Social media giants have a crucial role to play in this year’s German election - Mozilla will be watching them

In September, people across Germany will go to the polls for the first major election in a G7 country since the 2020 US Elections. In an election where Chancellor Angela Merkel will be stepping down, everything is to play for. We already know that social media will be a crucial battleground for the German election, but what are social media giants doing to stem the tide of election-related misinformation and disinformation?

It is now well understood that social media platforms play a critical role in the spread of election mis- and disinformation, and that they have a range of interventions at their disposal.

And already, reports of underhanded tactics by bad actors in Germany are coming to light – a theme unfortunately now emerging as a common fixture in modern elections worldwide.

We’re concerned by the potential impact of misinformation on the democratic process, so today Mozilla is announcing it will track the policies of the big 5 social media platforms in the lead-up to election day in Germany. We’re also going to compare what platforms did in the United States. Will they put in the same effort for an election outside the U.S., where English isn’t the primary language?

In the coming weeks, we will be analysing the approaches platforms take in Germany in real-time as they’re released. We’ll specifically look at Facebook/Instagram, Youtube, TikTok and Twitter.

Our recommendations to social media companies for Germany’s 2021 Bundestag election can be summed up in six words: Start yesterday, and keep it up.

To preserve election integrity, social media platforms have a range of interventions at their disposal. Immediately, we’d like to see:

  • Sustained efforts, starting earlier: The greatest activity the US election cycle came in the weeks just prior to and then after the actual election, when platforms were reacting to entrenched misinformation campaigns and arguably much of the damage from misinformation had already been done. Platforms should be more proactive in order to avoid being cornered into reaction.
  • Lessons from the US elections applied in Germany (and other countries): Platforms now have little excuse not to intervene to protect election integrity. These efforts will demand increased resources in language and cultural understanding to appropriately engage within the German context.
  • More transparency and data about impacts: Today only the platforms themselves are in a position to understand and assess the impact of their interventions. By releasing more data, platforms could enable third-party researchers, journalists, policymakers and the public to better independently evaluate the impact of these policies on election-related misinformation.

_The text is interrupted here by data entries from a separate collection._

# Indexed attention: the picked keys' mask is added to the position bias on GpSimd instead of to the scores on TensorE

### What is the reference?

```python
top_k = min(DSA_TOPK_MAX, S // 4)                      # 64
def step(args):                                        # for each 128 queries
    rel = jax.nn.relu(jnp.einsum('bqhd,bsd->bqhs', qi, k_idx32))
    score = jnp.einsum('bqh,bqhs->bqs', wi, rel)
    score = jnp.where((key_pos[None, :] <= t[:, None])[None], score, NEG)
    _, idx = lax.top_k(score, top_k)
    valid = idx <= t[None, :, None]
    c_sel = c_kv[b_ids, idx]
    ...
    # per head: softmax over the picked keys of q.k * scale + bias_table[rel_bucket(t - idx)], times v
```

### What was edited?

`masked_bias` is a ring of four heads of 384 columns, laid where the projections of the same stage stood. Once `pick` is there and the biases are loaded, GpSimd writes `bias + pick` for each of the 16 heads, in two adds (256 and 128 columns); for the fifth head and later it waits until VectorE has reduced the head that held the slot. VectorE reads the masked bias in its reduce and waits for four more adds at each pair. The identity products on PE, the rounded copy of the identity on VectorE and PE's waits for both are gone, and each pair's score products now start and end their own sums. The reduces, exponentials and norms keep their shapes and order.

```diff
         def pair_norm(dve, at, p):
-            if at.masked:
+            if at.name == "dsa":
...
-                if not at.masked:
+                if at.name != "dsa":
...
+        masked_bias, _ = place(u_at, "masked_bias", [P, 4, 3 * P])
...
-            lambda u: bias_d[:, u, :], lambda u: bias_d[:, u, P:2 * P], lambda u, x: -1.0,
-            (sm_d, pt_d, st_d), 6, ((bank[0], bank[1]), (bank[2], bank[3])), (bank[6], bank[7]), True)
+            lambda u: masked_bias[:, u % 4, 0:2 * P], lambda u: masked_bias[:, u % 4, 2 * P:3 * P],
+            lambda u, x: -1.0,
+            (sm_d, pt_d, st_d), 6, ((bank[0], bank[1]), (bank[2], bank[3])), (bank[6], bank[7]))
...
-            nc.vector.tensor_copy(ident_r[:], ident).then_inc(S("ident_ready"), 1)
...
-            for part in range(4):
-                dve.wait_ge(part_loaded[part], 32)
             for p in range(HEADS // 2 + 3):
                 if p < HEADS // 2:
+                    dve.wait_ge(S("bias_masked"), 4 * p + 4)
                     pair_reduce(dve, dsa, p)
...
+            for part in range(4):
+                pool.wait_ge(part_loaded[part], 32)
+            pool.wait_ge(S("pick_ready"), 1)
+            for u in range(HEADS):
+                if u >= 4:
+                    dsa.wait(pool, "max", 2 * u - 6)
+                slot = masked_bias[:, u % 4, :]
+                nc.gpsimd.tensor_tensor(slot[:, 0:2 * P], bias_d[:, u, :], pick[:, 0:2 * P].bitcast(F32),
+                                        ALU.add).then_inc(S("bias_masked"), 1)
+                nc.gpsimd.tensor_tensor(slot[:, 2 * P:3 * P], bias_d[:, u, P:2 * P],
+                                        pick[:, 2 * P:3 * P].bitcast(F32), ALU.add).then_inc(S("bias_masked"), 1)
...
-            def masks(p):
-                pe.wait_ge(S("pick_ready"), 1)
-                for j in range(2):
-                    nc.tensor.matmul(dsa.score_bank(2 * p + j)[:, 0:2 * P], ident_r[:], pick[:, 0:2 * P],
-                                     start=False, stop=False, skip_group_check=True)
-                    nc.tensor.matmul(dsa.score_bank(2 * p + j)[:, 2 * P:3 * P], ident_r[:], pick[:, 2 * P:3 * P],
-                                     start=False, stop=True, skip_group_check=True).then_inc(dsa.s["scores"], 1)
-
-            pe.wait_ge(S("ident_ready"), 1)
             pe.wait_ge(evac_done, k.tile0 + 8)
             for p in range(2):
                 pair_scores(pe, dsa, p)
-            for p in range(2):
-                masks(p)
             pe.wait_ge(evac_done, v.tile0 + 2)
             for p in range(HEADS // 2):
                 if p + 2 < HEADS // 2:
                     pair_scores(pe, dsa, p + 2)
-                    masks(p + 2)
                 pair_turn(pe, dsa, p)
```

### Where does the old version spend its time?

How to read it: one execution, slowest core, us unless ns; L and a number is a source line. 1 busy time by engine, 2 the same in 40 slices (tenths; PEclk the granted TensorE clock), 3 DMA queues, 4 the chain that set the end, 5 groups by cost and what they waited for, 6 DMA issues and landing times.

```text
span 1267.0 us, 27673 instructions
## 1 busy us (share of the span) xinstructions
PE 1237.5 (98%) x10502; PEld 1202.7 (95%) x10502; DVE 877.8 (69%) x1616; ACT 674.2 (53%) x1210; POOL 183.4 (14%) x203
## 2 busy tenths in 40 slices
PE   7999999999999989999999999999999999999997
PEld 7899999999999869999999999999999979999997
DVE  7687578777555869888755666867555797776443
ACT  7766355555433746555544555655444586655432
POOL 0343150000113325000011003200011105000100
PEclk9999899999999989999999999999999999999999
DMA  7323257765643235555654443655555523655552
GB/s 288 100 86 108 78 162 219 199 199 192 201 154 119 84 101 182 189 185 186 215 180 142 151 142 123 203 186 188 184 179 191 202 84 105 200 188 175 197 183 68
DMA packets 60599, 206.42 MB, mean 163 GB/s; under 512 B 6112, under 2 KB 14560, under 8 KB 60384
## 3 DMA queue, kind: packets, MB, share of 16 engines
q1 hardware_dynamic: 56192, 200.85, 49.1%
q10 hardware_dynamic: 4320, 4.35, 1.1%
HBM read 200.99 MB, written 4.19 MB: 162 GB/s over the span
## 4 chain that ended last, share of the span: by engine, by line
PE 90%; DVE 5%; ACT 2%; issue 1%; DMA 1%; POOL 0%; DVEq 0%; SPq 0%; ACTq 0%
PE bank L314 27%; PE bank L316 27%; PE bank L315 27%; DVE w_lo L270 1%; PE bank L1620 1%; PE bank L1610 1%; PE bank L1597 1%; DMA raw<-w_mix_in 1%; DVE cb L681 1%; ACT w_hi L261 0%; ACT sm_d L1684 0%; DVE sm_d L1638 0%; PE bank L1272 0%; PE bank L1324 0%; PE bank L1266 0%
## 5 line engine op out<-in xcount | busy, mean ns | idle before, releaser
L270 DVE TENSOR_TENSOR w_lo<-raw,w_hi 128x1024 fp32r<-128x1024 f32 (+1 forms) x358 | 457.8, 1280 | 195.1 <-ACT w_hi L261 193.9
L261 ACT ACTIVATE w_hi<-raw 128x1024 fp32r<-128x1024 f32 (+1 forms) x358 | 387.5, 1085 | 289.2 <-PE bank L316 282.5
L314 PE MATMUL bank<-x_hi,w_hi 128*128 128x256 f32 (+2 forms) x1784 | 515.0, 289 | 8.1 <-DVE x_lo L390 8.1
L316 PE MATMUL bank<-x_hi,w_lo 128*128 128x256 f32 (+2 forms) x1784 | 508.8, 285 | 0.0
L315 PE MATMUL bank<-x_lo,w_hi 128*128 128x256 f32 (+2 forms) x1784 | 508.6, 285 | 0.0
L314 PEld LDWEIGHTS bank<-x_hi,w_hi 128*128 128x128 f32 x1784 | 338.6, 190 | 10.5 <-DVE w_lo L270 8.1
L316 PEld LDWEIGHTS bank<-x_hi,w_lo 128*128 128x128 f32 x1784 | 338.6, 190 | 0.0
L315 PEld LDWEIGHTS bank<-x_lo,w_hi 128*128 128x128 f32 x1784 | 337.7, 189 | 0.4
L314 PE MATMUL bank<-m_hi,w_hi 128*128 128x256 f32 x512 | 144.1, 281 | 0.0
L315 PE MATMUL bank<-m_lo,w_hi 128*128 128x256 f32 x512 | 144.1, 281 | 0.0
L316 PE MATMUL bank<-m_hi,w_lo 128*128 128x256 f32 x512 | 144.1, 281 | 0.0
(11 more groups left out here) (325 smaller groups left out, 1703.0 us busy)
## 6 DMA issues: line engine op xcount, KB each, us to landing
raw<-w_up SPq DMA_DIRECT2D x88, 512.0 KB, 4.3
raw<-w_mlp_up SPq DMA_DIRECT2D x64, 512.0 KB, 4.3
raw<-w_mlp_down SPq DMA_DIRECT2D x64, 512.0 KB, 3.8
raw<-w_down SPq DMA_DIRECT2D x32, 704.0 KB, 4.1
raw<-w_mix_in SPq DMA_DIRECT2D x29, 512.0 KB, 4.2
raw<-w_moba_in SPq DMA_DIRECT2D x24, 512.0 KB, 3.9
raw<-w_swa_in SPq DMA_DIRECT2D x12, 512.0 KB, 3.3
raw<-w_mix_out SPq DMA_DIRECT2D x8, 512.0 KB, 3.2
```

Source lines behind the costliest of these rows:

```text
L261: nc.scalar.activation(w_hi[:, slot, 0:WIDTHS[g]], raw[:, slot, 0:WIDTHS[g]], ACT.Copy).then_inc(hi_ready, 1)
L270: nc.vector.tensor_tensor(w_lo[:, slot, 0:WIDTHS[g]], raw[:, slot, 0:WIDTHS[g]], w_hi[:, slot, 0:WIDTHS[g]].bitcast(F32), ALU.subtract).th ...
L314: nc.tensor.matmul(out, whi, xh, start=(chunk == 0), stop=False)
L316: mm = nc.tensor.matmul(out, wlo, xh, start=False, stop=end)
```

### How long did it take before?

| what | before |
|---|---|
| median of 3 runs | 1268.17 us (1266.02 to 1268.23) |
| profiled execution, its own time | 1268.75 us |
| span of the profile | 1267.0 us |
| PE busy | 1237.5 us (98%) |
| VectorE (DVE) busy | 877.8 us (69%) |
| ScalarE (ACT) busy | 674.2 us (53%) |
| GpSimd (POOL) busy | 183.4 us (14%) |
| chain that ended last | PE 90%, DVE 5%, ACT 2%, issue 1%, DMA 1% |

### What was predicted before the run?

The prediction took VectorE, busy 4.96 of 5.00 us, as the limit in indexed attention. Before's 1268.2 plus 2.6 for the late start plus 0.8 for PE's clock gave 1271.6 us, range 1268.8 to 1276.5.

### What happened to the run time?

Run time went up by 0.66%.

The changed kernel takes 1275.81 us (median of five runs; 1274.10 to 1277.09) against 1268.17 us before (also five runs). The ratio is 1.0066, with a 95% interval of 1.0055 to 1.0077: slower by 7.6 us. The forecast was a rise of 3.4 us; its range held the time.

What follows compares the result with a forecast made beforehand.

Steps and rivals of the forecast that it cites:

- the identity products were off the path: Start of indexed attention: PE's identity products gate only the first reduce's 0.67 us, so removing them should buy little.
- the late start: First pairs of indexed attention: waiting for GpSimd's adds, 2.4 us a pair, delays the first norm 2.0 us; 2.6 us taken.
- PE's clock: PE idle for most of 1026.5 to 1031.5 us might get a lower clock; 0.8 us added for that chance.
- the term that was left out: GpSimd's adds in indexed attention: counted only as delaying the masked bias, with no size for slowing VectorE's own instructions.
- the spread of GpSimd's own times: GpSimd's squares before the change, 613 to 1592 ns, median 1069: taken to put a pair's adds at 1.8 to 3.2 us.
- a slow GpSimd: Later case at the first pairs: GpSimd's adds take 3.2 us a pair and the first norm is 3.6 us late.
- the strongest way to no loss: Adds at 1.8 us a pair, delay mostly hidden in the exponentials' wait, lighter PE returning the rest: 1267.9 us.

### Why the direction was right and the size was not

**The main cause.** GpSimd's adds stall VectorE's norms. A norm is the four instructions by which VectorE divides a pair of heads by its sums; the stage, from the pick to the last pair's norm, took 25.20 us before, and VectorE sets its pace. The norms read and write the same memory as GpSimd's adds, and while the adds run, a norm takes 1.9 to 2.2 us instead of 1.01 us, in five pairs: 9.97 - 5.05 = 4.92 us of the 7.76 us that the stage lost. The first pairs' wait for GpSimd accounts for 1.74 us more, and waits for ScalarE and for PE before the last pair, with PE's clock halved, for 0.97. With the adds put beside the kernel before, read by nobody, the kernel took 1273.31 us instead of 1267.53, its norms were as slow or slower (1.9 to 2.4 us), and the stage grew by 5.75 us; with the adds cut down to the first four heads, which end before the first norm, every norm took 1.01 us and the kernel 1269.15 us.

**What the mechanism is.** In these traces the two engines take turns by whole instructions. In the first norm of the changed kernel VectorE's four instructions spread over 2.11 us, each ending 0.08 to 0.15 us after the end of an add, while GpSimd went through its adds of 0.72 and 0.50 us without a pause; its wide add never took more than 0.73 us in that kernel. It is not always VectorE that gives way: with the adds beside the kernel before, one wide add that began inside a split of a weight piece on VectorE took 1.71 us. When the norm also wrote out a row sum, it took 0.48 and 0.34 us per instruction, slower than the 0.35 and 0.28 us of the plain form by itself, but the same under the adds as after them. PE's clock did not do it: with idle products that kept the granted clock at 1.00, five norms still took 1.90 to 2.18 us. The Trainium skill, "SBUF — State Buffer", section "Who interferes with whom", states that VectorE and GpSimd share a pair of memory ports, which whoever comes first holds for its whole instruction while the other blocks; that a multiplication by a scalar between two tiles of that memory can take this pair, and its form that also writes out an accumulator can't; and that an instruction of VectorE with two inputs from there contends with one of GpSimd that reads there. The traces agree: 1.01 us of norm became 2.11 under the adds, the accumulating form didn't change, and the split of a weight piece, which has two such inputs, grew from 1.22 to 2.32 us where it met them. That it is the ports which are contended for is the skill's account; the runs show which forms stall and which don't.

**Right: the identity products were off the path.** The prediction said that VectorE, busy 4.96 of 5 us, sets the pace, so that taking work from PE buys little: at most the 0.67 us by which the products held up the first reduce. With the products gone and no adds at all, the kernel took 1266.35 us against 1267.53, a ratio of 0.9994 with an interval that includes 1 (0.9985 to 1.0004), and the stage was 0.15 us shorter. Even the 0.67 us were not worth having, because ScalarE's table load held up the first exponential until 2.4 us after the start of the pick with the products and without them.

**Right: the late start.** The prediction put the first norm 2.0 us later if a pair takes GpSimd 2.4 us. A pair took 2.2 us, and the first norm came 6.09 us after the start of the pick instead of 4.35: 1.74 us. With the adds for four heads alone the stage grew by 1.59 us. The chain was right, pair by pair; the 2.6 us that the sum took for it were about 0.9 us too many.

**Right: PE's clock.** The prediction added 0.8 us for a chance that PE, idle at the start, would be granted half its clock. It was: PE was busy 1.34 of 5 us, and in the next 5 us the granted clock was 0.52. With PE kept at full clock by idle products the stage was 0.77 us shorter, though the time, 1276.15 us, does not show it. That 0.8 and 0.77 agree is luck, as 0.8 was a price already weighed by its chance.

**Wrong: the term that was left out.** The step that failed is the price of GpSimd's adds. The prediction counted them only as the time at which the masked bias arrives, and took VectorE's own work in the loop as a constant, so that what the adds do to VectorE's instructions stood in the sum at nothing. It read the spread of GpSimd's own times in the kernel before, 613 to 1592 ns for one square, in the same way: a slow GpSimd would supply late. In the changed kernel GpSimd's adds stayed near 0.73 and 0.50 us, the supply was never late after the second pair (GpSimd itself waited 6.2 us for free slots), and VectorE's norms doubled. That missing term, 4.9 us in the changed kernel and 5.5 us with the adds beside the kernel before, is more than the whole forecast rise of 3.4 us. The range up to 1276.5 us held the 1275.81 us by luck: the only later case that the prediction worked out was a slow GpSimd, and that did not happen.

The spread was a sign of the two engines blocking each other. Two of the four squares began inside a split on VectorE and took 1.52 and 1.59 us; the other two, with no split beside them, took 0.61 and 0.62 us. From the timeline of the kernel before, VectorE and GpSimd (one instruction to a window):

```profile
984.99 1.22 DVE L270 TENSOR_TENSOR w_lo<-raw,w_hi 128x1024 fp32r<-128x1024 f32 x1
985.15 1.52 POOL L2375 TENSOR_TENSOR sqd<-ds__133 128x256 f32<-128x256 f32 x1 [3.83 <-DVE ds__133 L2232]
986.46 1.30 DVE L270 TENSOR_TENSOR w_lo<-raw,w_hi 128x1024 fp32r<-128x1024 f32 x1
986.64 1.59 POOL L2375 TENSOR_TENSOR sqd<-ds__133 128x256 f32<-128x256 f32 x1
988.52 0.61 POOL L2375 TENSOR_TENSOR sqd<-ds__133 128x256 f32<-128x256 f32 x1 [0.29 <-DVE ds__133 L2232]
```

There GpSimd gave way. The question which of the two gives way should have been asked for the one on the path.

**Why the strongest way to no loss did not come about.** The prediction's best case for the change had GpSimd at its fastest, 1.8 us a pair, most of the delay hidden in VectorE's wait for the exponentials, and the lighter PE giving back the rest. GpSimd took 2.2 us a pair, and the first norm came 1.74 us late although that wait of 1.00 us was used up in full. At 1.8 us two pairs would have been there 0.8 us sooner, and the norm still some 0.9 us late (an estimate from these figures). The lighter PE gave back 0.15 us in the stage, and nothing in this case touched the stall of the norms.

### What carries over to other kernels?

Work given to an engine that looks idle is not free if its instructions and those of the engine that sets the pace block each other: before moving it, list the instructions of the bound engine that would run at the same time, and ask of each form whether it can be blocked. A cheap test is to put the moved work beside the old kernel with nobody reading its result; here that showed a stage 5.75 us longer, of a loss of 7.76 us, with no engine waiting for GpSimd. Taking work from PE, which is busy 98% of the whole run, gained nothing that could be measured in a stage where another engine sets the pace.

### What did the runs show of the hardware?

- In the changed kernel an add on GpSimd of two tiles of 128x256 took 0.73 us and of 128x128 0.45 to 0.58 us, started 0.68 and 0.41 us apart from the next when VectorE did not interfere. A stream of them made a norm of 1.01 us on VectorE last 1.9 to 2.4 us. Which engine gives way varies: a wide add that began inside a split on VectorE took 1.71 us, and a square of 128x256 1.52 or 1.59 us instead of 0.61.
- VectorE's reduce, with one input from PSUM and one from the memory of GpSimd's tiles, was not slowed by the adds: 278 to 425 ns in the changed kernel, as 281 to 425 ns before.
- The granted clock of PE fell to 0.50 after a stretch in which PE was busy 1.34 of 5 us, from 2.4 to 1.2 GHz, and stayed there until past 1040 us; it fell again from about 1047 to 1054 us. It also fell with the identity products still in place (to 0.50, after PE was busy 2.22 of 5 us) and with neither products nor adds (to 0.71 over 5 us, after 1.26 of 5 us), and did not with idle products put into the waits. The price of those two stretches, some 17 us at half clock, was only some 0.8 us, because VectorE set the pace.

Mozilla’s analysis from the US elections showed that despite new efforts to manage mis- and dis-information, the platforms left a lot to be desired when it came to protecting election integrity. Platforms did too little, too late to prevent material impacts from misinformation. Platforms were generally reactive rather than proactive, introducing temporary, sticking plaster solutions in response to bad news.

Our initial research shows that social media companies have yet to make any substantial policy changes before this election in Germany, while they also have already proven to be poor at enforcing policies to stem the tide of misinformation surrounding elections. For example, Facebook pledged to permanently stop recommending political and issue-based group recommendations, but is failing to enforce its own policy.

Three of the main political parties in Germany have already pledged to run fair campaigns online, in response to proposed codes of conduct for political parties put forward by civil society. However, there have already been attacks on election-integrity and the major platforms have yet to respond – much less take steps for prevention. As of now, the platforms seem unwilling to adjust their approach by limiting engagement or policing misinformation – they appear more interested in protecting their bottom line than protecting electoral integrity.

There remains a persistent lack of data about how well social media platforms enforce their policies and their impact on election misinformation. Mozilla is calling for public access to this data to improve trust in social media platforms and create a better understanding of which policies should be adopted for future elections.